Mortgage Life Insurance is a kind of insurance that gives the policy holder a risk cover for his mortgage repayments. This means in short that, were the policy holder to die during the term of the policy, and if the policy is in force, then all his unpaid balance towards the mortgage repayments will be paid by the insurance company.
It is to be noted that, at the time of taking out such a policy, in addition to the mortgage disability insurance, the risk cover offered by the insurance company must be equal to the entire balance amount in the mortgage. The annual premium payable towards this coverage will be computed on this outstanding balance. Besides, the policy term in the Mortgage Life Insurance must be the same as the period in the mortgage insurance, even though the mortgage disability insurance is still running. As the policy holder continues repayment, the balance in the mortgage loan also keeps on decreasing. Likewise, even the annual premiums are reduced in tandem.
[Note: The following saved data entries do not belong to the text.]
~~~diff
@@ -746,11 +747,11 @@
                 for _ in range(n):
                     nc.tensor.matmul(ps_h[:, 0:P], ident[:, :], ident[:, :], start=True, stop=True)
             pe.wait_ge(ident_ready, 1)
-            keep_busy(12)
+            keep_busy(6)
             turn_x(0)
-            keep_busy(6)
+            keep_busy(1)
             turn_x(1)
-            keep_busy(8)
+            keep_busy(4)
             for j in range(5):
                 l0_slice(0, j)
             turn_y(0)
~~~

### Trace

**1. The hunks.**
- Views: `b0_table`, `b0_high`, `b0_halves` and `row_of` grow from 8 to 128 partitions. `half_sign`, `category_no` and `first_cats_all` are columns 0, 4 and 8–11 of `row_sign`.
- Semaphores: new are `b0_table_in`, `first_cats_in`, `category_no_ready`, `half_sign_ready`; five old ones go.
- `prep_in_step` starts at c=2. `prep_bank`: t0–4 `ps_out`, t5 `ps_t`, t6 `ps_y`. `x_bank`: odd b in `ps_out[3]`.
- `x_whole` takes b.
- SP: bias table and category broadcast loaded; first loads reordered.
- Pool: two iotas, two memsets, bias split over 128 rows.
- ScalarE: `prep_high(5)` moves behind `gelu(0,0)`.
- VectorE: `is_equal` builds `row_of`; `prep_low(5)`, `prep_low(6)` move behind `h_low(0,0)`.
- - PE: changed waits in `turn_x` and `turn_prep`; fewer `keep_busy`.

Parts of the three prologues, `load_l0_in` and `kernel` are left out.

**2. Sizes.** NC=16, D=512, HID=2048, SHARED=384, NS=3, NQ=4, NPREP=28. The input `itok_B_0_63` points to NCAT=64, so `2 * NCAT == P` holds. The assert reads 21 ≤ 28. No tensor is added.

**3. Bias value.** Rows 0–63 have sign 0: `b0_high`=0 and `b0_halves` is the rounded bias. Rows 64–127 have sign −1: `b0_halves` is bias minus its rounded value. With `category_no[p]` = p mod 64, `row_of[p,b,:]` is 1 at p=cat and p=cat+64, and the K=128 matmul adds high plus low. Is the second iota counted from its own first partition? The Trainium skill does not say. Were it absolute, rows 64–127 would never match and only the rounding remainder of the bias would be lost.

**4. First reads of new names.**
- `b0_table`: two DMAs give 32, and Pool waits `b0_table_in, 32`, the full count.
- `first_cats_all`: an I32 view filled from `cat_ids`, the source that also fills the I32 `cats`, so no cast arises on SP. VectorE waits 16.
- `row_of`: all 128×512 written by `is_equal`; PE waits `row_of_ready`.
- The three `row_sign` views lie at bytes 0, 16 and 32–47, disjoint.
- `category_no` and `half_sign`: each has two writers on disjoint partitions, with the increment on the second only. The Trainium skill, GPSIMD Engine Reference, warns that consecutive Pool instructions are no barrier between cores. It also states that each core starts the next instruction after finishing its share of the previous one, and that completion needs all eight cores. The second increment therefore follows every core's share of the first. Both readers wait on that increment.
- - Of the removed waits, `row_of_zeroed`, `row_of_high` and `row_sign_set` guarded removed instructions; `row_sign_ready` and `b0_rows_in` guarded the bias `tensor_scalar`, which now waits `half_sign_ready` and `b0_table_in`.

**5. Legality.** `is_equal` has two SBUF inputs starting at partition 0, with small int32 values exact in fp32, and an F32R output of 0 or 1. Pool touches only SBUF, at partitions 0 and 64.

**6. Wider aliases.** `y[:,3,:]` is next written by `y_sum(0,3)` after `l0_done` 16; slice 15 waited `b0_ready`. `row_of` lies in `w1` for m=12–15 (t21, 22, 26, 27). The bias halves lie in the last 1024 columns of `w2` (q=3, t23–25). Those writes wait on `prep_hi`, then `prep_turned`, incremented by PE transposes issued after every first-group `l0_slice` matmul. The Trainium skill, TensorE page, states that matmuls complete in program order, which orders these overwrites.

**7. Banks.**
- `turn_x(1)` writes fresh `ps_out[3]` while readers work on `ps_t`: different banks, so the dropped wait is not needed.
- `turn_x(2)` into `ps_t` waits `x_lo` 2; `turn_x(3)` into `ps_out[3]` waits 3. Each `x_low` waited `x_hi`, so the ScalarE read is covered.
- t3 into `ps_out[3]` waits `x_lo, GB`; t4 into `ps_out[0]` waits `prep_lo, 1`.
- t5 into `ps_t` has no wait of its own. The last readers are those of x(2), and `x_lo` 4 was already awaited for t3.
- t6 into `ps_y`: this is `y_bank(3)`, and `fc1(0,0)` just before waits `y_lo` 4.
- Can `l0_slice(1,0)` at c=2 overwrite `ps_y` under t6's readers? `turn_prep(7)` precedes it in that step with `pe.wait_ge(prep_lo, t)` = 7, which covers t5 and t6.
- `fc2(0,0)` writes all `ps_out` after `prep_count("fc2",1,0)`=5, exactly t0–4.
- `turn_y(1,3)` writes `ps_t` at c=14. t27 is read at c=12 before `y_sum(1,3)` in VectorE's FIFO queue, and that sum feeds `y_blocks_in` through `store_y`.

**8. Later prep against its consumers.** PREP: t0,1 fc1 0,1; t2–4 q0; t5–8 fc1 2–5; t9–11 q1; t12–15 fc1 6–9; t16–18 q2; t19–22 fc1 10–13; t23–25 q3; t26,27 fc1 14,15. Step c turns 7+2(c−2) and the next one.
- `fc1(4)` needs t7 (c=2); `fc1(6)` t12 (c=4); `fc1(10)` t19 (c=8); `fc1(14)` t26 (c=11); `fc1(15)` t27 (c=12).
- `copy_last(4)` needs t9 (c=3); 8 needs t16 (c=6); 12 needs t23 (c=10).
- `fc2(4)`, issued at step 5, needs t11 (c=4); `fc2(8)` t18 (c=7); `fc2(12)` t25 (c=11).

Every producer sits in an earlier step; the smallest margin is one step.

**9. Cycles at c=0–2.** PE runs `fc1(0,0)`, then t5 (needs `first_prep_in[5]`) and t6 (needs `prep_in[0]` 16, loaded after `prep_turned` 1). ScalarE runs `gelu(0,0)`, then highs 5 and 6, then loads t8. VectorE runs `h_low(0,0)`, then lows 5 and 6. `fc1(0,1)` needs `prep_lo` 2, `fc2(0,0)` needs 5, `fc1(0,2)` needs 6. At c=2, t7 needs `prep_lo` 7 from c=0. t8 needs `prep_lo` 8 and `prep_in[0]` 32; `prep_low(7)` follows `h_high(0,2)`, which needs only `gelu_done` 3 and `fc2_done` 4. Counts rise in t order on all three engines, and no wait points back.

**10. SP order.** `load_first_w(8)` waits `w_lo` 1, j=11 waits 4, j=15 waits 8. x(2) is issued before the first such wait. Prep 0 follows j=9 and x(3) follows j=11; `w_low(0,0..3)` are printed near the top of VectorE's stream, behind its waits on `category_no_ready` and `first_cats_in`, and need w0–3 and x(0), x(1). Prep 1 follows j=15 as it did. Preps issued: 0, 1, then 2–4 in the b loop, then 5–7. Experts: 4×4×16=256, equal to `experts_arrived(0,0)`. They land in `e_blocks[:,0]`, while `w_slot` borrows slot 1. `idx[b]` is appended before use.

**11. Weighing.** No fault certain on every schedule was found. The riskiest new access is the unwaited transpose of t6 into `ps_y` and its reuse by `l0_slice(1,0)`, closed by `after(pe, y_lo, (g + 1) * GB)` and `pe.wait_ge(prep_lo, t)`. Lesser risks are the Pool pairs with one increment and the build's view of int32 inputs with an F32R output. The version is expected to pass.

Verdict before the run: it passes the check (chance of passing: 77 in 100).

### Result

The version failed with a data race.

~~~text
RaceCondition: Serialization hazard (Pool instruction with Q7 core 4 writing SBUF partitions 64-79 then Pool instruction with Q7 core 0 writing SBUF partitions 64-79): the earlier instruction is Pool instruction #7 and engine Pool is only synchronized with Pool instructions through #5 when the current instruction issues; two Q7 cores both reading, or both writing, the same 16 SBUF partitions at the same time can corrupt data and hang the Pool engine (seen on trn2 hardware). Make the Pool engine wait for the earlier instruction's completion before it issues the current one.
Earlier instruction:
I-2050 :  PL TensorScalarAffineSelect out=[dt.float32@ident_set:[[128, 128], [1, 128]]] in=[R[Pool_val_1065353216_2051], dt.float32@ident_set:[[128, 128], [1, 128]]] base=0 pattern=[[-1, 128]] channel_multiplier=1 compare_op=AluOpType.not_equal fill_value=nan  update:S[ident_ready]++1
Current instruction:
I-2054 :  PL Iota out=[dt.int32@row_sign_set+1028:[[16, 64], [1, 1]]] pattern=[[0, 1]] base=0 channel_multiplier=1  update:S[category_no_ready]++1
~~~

Sometimes, Mortgage Life Insurance offers a rider that can be attached to the policy. A rider is simply an addition to the main policy, adding an extra insurance coverage at a premium that is much lower than what it would be, were it taken separately. The mortgage disability insurance is not a rider at all. One common rider that is offered is a critical illness rider. If you are to buy a separate policy for critical illness, you will have to pay out more as premium. But if you take it as a rider, the premium is somewhat less. If the policy holder is diagnosed with a critical or terminal illness, then the cost of the treatment, to the extent of the sum assured, is taken care of by the rider.
Of late, insurance companies have modified the terms in Mortgage Life Insurance and are now offering return of premiums paid if you outlive the policy term. In such cases, there is no reduction in the premium amount or in the sum assured. Even as your balance in the mortgage loan goes on reducing, your annual premium and the amount for which you are covered, remains the same.
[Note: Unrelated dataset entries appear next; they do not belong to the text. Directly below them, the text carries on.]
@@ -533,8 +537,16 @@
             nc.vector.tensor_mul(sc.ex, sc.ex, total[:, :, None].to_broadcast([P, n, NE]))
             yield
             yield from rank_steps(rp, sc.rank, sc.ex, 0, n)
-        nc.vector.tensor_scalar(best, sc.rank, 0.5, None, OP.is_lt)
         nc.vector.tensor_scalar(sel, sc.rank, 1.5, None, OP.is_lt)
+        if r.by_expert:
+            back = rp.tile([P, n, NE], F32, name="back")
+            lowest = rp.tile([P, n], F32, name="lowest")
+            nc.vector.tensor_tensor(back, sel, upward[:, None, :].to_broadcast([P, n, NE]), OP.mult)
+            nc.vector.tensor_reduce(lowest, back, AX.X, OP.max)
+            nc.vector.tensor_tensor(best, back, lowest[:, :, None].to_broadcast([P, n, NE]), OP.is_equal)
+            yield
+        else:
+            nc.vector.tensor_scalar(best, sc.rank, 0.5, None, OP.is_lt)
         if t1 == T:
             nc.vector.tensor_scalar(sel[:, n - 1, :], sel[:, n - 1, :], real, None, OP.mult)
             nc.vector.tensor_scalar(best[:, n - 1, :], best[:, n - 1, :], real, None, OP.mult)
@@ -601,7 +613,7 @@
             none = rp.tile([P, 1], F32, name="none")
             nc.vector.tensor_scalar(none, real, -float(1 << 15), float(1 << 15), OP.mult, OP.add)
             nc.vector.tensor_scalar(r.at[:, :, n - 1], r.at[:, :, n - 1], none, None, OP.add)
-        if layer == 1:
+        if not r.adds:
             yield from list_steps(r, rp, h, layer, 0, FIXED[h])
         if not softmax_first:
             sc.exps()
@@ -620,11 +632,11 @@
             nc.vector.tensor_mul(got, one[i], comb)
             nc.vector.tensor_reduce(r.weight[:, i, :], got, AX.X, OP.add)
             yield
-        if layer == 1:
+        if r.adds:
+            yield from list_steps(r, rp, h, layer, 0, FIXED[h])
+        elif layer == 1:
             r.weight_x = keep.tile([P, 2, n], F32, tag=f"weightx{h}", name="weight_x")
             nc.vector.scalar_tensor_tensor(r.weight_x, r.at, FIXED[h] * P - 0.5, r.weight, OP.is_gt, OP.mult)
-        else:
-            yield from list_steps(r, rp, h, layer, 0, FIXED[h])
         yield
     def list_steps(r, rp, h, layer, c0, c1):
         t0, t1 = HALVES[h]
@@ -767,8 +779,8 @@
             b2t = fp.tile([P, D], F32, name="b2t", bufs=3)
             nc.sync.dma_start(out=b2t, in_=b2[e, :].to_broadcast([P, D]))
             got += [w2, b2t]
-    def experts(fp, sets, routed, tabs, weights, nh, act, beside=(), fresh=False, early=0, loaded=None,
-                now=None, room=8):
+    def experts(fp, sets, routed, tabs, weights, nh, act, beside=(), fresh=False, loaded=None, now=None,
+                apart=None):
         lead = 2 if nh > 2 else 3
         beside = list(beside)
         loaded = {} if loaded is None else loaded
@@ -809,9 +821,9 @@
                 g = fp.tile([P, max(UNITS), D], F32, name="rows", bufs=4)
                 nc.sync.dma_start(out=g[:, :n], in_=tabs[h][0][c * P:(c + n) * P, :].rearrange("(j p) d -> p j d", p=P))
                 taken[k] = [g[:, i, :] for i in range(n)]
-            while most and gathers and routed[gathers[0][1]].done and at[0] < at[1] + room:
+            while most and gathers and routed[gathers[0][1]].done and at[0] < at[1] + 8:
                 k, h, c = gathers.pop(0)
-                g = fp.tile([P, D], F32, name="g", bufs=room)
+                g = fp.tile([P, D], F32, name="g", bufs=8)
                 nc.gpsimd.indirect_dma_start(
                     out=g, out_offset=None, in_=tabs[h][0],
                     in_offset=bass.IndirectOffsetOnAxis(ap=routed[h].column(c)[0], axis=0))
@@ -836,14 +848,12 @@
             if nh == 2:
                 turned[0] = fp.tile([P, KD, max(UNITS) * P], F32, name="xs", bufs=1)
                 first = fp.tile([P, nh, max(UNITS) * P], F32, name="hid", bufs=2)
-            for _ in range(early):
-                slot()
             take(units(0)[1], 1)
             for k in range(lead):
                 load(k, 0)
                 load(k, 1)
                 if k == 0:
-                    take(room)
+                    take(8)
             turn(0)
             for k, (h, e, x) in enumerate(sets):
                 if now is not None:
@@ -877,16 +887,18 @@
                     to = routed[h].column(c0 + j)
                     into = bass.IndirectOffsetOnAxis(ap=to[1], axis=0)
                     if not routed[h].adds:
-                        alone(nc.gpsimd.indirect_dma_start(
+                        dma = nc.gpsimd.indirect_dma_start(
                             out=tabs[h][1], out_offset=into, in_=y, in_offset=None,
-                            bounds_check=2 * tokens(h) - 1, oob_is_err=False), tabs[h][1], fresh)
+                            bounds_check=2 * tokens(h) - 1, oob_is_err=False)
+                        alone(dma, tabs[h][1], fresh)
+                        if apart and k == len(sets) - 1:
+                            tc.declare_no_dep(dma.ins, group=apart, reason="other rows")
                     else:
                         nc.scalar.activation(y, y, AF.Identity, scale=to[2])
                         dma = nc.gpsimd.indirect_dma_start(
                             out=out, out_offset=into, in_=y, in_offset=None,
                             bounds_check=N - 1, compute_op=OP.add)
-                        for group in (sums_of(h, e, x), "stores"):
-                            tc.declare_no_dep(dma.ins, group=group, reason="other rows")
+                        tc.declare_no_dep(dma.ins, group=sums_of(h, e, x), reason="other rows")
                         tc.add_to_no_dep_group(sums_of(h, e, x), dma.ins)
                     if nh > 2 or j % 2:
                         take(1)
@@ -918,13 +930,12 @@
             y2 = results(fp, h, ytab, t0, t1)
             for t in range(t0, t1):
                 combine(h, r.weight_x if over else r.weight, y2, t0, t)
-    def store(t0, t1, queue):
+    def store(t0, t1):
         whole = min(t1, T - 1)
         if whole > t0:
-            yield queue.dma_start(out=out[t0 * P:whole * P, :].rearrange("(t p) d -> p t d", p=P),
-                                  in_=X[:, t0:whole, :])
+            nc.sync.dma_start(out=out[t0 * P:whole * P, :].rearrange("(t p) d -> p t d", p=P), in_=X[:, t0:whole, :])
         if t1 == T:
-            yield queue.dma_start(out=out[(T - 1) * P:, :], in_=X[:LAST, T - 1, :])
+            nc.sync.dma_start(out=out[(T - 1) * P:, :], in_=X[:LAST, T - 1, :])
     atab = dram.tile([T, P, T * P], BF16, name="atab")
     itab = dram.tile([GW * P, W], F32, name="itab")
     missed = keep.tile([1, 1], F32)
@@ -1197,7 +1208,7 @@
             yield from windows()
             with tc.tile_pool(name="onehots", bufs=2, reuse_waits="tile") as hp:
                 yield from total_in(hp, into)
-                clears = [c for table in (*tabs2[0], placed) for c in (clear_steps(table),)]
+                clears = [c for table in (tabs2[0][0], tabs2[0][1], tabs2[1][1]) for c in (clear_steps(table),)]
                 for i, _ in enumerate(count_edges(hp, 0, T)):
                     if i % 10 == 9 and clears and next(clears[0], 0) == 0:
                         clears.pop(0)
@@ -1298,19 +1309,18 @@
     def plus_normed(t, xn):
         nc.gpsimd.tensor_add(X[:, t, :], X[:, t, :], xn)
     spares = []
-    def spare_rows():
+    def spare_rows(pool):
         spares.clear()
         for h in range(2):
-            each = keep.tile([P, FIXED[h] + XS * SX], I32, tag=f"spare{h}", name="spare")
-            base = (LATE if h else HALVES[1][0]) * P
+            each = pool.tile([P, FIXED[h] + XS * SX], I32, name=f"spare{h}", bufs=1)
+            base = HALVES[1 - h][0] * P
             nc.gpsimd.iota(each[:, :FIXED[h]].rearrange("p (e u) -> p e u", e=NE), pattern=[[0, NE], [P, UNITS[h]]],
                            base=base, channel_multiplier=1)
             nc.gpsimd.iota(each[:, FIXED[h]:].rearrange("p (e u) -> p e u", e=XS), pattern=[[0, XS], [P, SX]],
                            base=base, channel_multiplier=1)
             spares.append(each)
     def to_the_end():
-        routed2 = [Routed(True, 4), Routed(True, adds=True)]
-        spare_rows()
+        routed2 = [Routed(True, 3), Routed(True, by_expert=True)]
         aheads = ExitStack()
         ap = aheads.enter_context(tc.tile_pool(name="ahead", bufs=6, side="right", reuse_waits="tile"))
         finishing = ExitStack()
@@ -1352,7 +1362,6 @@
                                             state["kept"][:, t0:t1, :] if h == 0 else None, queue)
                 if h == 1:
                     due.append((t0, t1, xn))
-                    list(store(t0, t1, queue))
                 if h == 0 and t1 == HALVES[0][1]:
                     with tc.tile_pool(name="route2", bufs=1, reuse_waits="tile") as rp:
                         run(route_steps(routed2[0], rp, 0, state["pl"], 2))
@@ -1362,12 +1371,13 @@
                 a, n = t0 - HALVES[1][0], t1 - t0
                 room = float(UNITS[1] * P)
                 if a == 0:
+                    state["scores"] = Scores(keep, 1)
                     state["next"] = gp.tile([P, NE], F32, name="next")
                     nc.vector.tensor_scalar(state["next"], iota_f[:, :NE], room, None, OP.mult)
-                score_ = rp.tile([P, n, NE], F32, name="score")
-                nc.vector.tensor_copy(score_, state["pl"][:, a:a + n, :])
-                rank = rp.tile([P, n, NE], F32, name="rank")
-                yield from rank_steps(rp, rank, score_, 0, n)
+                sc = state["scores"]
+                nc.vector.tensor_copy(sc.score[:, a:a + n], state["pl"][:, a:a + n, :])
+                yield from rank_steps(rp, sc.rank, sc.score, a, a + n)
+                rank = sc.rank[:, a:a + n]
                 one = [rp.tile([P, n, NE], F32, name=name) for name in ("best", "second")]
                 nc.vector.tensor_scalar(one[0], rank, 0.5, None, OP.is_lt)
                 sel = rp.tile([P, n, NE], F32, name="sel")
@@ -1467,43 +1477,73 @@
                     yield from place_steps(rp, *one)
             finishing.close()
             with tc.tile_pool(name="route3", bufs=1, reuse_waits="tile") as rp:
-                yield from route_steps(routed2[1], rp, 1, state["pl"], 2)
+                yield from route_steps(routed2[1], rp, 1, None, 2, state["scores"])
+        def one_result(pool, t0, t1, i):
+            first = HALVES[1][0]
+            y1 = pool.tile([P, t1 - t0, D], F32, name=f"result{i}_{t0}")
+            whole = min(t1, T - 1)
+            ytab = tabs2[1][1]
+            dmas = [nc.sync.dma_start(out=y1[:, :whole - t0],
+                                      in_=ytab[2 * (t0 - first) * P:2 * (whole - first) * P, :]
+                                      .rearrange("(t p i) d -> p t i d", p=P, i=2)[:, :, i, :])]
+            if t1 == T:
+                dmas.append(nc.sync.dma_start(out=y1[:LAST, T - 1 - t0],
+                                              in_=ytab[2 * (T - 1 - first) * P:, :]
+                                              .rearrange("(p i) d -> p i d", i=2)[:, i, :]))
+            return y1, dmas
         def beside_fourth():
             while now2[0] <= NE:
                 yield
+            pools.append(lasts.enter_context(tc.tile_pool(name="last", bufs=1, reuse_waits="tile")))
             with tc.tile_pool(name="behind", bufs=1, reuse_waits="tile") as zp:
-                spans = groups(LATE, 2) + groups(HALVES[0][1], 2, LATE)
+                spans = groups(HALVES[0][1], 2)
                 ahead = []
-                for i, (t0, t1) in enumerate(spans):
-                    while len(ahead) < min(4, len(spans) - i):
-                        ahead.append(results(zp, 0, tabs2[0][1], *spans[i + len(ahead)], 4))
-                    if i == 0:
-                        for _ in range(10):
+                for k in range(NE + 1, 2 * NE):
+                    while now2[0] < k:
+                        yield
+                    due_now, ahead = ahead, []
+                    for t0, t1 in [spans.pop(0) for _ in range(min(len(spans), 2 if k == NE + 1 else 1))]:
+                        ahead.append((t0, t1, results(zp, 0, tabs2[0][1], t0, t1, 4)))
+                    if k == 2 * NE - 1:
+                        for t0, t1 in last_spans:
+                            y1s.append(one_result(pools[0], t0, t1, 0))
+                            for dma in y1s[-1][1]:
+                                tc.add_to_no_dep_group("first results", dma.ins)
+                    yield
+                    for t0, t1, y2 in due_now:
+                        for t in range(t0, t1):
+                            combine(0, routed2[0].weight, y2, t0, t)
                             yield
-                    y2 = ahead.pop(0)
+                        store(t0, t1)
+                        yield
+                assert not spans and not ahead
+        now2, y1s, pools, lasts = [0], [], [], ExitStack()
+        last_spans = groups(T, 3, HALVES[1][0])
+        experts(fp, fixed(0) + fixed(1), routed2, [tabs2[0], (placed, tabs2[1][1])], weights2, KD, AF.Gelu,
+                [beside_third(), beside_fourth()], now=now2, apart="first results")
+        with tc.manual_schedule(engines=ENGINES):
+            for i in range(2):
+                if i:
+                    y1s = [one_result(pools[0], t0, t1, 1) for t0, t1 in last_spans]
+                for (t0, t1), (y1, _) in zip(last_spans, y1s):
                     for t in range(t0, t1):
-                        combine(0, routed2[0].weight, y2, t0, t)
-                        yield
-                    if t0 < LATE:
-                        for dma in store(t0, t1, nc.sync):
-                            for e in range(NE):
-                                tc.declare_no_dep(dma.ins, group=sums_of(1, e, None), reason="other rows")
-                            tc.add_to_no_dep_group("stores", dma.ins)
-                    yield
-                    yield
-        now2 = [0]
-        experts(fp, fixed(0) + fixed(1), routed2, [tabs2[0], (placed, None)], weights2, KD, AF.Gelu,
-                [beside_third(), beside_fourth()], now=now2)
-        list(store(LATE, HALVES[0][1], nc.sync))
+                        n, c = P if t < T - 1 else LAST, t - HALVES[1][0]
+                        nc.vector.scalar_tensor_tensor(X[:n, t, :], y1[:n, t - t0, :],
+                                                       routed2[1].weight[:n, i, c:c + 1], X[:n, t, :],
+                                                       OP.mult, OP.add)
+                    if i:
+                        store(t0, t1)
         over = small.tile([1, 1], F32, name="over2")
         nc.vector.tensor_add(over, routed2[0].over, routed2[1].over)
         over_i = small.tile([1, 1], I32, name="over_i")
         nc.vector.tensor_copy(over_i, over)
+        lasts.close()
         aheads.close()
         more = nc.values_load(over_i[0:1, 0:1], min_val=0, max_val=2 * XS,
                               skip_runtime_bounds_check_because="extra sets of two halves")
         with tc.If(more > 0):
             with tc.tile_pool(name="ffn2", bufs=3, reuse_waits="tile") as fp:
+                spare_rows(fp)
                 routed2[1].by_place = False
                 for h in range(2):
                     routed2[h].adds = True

After you have paid off the entire balance in your mortgage loan, you can also get back the premium that you paid in Mortgage Life Insurance. This works well since the cost of insurance is significantly reduced. But you must note that such return of premiums is offered only for life insurances. The mortgage disability insurance does not offer such terms.
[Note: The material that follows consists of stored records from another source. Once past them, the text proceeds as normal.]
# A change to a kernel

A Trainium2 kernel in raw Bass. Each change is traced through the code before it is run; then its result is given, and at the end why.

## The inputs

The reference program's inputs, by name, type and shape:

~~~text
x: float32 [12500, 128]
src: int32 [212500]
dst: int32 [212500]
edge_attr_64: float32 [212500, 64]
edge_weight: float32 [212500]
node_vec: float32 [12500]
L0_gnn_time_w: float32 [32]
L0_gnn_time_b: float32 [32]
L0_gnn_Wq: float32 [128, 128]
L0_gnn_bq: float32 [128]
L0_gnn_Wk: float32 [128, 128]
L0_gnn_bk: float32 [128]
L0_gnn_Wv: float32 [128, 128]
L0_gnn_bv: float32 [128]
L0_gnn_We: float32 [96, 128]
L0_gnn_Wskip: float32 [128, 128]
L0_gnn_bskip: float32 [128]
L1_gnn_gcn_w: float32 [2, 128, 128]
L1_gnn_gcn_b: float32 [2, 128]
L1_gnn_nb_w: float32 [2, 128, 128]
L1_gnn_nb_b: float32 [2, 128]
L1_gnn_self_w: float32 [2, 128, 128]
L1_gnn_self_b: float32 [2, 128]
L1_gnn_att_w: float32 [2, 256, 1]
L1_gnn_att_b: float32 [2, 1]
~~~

Thus, your life becomes more secure. While you systematically prepare yourself for any exigencies in this manner, you also stay positive and expect the best out of life by securing yourself with mortgage life insurance.
It is to be noted that, at the time of taking out such a policy, in addition to the mortgage disability insurance, the risk cover offered by the insurance company must be equal to the entire balance amount in the mortgage. The annual premium payable towards this coverage will be computed on this outstanding balance. Besides, the policy term in the Mortgage Life Insurance must be the same as the period in the mortgage insurance, even though the mortgage disability insurance is still running. As the policy holder continues repayment, the balance in the mortgage loan also keeps on decreasing. Likewise, even the annual premiums are reduced in tandem.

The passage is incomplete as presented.